Il faut dire en préambule que le travail de la mission de préfiguration, le rapport produit notamment, est très sérieux. Les équipes du préfet Lucas ont effectué un travail remarquable. Pour ce qui me concerne, je suis partisan, depuis le début, d’une métropole intégrée, celle du « scénario 2 ». Mais je suis conscient, également depuis le début, d’être minoritaire. Le texte de la loi Notre qui contient la réécriture de l’article 12 de la loi Maptam relative au Grand Paris devrait être examinée en commission au Sénat à partir de mi-décembre pour un examen après les cantonales des 21 et 22 mars prochains. Certains estiment que la montagne a accouché d’une souris. Rappelons toutefois que la métropole du Grand Paris, ce sera un budget de quatre milliards d’euros ! Du côté du gouvernement et de l’Etat, existe la hantise que l’on puisse dire que la création de la MGP équivaut à la constitution d’un échelon supplémentaire. Mais le vrai problème, ce n’est pas les échelons, c’est leur articulation ou leur manque d’articulation. Dès lors que vous instituez des territoires, dotés d’une personnalité juridique, ne serait-ce que pour exercer les compétences dites orphelines, c’est-à-dire exercées aujourd’hui par les intercos, mais qui ne seront pas exercées par la métropole, vous créer un échelon supplémentaire. C’est sans doute ce qui explique pourquoi Manuel Valls a insisté lors de son discours de Créteil sur la nécessité de supprimer les départements, au moins en Petite Couronne… En réalité, pour ma part, je pense que la clé, c’est la notion de subsidiarité. Le découpage administratif n’est pas une fin en soi. L’objectif, c’est l’efficience des politiques publiques, la bonne utilisation des deniers publiques.
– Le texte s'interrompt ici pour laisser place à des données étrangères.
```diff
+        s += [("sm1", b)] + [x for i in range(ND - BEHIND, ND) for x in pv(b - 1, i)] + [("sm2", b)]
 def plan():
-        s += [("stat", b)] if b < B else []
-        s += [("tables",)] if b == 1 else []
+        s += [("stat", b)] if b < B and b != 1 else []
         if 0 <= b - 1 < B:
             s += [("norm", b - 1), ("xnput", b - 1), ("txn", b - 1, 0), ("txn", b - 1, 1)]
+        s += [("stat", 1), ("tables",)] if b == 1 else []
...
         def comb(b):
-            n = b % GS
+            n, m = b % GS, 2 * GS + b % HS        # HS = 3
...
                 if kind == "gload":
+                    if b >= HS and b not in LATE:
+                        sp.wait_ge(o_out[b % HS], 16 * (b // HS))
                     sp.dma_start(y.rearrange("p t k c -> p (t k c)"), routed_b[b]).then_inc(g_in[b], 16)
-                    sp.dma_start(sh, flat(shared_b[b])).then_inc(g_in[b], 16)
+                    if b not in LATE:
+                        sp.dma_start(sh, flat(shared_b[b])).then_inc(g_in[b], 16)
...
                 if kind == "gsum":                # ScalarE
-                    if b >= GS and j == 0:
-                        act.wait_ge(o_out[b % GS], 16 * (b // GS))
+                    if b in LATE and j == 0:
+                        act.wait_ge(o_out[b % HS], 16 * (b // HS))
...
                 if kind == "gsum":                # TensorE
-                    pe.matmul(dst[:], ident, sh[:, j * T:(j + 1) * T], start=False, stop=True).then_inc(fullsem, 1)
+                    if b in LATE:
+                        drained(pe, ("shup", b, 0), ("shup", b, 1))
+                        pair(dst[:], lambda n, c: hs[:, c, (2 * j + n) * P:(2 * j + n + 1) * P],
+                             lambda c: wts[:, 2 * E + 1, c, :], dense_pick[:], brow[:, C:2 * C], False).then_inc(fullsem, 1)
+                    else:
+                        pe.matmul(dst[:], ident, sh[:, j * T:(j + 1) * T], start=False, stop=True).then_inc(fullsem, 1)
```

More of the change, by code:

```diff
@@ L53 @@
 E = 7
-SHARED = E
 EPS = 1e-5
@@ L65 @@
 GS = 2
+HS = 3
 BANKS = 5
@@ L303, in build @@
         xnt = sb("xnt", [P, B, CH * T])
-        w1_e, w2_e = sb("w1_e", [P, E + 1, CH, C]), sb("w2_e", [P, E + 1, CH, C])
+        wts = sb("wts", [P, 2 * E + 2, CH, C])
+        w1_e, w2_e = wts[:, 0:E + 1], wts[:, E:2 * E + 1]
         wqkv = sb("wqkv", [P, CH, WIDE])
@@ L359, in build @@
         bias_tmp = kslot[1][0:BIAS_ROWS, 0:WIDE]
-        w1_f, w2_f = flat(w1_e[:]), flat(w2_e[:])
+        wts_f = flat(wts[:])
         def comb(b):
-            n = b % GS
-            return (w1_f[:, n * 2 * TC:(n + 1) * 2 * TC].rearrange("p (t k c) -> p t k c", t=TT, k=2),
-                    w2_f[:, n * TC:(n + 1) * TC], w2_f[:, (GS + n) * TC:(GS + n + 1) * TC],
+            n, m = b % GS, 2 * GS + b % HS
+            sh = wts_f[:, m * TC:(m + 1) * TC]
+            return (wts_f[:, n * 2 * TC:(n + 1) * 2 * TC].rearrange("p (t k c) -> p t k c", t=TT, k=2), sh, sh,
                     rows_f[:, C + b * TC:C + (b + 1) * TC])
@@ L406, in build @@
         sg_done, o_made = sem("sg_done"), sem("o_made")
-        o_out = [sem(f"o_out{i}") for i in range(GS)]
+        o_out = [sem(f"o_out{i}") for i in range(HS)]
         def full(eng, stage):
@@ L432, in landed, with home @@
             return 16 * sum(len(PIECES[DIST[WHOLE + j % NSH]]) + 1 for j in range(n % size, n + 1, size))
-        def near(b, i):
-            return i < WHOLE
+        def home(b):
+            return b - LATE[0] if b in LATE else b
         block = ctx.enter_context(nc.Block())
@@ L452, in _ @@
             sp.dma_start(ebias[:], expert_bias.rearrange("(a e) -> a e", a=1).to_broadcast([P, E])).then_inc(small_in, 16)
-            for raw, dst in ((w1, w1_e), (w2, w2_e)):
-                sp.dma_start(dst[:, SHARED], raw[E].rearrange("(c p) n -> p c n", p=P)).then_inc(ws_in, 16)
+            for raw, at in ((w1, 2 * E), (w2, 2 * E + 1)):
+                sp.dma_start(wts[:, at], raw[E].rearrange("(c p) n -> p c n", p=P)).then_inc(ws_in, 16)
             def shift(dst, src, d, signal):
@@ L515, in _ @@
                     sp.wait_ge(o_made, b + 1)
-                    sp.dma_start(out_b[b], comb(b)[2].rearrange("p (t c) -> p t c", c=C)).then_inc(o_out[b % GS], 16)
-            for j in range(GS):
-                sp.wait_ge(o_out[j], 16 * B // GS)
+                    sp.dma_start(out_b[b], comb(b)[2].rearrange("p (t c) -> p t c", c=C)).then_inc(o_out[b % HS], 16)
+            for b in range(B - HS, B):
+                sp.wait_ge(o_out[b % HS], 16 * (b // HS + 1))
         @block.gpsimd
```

Pour vous, la métropole est, malgré tout, sur de bonnes voies ?

Nous avons réellement avancé. Aujourd’hui, il existe un consensus, et non un compromis, entre les élus, de gauche comme de droite, sur la question des transports, qu’il s’agisse du plan mobilisation de la région du Grand Paris Express, que personne ne remet en cause. Qu’ils appartiennent à UDI, à l’UMP, au PC et au PS, je ne connais aucun élu qui conteste aujourd’hui le Grand Paris des transports. L’idée de relier, de désenclaver et de doter cette métropole d’un système de transport en commun moderne et efficace est partagée. Il faut s’inspirer de ce qui a été fait sur les transport pour arriver à un minimum de consensus pour permettre d’avancer sur les grandes questions du logement et de la solidarité. C’est pour moi la condition de la métropole.  Je crois que les grandes métropoles se fondent aussi sur la base d’un accord d’un compromis historique entre les forces politiques. Je suis un élu de Seine Saint Denis. J’ai connu, en 2005, lorsque Bouna et Zyad se sont électrocutés à Clichy sous bois, les émeutes urbaines. Je souhaite à personne de connaître le chaos urbain. Or, si nous n’agissons pas rapidement, tous les ingrédient existent pour que ça recommence.

Etes-vous favorable à constitution d’un fonds d’investissement métropolitain ?

Tout à fait. S’il convient de corriger les inégalités territoriales, j’estime que la vraie solidarité relève en effet d’un tel fonds, qui permettrait de dégager des subsides pour accroitre notre force de frappe commune en matière de grands investissements. Je pense d’ailleurs que l’argent public doit être utilisé pour amorcer les projets, conjugués ensuite avec des investissements privés. Ce pourrait être le cas par exemple du projet de Central Park à la Courneuve, qui serait financé en grande part avec des fonds privés. L’argent public peut, en effet, être utilisé comme un levier pour attirer l’investissement privé.